I want to jump over the movl instruction, which would mean I'd need to increment the return address by 42 - 35 = 7 (correct?). Now I need to know where the return address is stored so I can calculate the correct offset.

I have tried searching for the correct value manually, but either 1 gets printed or I get abort trap – is there maybe some kind of buffer overflow protection going on?


Using an offset of 88 works on my machine. I used Nemo's approach of finding out the return address.

Answer

Ben Jackson picture Ben Jackson · Jun 2, 2011

This 32-bit example illustrates how you can figure it out, see below for 64-bit:

#include <stdio.h>

void function() {
    char buffer[64];
    char *p;
    asm("lea 4(%%ebp),%0" : "=r" (p));  // loads address of return address
    printf("%d\n", p - buffer);         // computes offset
    buffer[p - buffer] += 9;            // 9 from disassembling main
}

int main() {
    volatile int x = 7;
    function();
    x++;
    printf("x = %d\n", x); // prints 7, not 8
}

On my system the offset is 76. That's the 64 bytes of the buffer (remember, the stack grows down, so the start of the buffer is far from the return address) plus whatever other detritus is in between.

Obviously if you are attacking an existing program you can't expect it to compute the answer for you, but I think this illustrates the principle.

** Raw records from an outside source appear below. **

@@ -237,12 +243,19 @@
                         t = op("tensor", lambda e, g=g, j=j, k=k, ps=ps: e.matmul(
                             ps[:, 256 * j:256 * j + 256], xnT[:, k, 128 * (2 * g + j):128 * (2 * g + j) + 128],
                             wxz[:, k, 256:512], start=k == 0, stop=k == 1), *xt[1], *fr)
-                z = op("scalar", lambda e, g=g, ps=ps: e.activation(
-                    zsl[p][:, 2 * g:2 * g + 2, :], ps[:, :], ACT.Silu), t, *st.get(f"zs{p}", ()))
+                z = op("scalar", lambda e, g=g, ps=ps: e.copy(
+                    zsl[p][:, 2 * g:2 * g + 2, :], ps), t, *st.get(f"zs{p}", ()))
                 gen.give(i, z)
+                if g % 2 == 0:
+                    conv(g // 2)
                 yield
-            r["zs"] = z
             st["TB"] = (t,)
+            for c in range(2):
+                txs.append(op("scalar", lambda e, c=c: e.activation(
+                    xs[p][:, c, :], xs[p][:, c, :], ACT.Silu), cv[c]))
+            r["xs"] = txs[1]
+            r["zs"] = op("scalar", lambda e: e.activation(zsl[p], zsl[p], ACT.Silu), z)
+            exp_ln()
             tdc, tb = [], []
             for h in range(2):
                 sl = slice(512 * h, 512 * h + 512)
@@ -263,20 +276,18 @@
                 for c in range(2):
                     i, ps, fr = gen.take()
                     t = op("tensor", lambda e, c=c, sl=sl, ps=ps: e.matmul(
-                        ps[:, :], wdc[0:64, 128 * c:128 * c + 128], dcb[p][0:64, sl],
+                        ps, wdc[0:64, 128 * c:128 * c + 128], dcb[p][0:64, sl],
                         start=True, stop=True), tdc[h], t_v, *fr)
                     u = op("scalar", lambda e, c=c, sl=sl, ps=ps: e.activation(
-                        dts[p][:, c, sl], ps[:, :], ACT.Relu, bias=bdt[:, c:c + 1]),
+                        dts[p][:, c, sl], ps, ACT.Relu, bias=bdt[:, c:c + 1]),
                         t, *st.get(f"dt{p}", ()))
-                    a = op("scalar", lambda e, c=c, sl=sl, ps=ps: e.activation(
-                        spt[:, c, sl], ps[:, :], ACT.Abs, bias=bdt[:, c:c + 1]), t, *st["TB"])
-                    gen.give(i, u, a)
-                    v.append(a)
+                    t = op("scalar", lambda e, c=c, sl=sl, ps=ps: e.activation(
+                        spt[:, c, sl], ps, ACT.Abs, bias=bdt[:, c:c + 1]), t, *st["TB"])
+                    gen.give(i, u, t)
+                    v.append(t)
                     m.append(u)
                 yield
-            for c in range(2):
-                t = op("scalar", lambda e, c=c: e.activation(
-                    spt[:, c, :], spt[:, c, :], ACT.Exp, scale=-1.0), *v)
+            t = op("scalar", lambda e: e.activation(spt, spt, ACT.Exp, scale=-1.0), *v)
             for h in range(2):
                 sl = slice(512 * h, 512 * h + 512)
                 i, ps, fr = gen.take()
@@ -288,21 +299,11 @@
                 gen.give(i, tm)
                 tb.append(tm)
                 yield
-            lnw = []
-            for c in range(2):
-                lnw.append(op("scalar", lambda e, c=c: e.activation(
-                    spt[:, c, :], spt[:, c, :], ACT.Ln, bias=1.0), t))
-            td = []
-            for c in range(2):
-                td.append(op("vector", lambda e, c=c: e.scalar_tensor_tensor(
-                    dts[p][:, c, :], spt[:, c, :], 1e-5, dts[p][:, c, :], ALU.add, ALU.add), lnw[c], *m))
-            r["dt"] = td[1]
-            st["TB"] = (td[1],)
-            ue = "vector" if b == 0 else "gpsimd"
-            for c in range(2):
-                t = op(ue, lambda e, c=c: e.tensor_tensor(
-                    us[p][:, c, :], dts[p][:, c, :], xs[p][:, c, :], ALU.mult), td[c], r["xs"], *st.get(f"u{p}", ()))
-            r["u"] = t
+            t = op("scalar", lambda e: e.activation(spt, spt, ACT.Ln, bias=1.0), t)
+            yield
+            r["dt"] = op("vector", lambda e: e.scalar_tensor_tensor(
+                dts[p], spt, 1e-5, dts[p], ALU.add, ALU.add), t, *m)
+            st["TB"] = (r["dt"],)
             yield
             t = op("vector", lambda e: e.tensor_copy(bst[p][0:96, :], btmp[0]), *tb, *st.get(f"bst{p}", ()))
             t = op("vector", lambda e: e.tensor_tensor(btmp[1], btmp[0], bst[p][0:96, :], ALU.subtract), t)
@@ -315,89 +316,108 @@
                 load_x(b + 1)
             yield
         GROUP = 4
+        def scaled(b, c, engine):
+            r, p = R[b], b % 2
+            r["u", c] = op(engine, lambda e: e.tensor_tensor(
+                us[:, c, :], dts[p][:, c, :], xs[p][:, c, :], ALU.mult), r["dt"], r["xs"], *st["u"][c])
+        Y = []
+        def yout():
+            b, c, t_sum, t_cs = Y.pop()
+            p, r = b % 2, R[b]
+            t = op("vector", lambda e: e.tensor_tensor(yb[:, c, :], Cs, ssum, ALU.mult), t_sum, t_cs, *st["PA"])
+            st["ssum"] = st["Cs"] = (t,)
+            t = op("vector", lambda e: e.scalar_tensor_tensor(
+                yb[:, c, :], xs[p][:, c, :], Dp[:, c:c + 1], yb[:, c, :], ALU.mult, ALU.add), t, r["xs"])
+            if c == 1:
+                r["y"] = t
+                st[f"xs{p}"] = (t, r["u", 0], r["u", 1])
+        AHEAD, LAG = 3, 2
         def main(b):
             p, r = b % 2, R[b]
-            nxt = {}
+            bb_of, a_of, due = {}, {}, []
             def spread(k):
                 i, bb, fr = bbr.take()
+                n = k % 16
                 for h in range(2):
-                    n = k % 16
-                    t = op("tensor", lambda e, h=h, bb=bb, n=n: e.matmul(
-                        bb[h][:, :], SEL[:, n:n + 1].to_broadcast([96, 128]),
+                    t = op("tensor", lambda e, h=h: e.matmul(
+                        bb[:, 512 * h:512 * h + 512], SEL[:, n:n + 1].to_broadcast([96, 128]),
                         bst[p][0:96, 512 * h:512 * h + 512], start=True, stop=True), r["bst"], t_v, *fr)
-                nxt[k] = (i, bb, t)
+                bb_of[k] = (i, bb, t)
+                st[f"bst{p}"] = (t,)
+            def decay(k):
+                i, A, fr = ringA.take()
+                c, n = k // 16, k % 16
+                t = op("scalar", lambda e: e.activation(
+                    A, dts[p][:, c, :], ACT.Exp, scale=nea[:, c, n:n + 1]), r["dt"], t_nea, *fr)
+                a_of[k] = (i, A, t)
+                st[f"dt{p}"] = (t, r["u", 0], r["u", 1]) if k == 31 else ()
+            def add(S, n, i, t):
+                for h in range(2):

(Also, we are lucky that +9 does not carry out into another byte. Otherwise the single byte increment would not set the return address how we expected. This example may break if you get unlucky with the return address within main)

I overlooked the 64-bitness of the original question somehow. The equivalent for x86-64 is 8(%rbp) because pointers are 8 bytes long. In that case my test build happens to produce an offset of 104. In the code above substitute 8(%%rbp) using the double %% to get a single % in the output assembly. This is described in this ABI document. Search for 8(%rbp).

There is a complaint in the comments that 4(%ebp) is just as magic as 76 or any other arbitrary number. In fact the meaning of the register %ebp (also called the "frame pointer") and its relationship to the location of the return address on the stack is standardized. One illustration I quickly Googled is here. That article uses the terminology "base pointer". If you wanted to exploit buffer overflows on other architectures it would require similarly detailed knowledge of the calling conventions of that CPU.